What is needed
Check each line of the material below for the word "QUAD". State how many lines have it, and nothing more.

Data for this task
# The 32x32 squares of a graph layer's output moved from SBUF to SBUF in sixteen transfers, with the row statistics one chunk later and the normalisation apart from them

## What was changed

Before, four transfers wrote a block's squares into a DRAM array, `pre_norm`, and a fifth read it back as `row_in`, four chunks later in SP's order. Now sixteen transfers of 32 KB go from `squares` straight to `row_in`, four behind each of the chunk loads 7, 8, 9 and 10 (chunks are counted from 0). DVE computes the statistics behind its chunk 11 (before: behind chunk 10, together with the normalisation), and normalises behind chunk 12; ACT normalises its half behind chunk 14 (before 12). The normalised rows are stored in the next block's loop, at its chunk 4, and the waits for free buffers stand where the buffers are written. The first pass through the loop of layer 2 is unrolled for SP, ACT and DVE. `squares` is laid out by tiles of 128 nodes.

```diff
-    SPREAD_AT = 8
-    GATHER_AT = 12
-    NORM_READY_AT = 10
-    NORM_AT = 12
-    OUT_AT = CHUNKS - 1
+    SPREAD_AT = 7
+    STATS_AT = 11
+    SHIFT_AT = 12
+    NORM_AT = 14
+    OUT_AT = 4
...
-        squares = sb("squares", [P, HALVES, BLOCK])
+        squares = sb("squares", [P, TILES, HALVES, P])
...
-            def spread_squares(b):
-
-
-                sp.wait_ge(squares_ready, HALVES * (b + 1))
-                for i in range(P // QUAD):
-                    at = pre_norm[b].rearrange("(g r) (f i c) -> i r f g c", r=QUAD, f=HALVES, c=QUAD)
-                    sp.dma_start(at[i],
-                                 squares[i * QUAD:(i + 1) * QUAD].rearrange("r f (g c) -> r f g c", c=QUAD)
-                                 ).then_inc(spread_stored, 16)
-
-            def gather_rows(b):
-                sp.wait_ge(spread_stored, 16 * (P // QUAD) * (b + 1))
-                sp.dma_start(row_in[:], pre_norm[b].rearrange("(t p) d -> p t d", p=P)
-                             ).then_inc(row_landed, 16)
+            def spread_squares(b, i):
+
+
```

Your response
4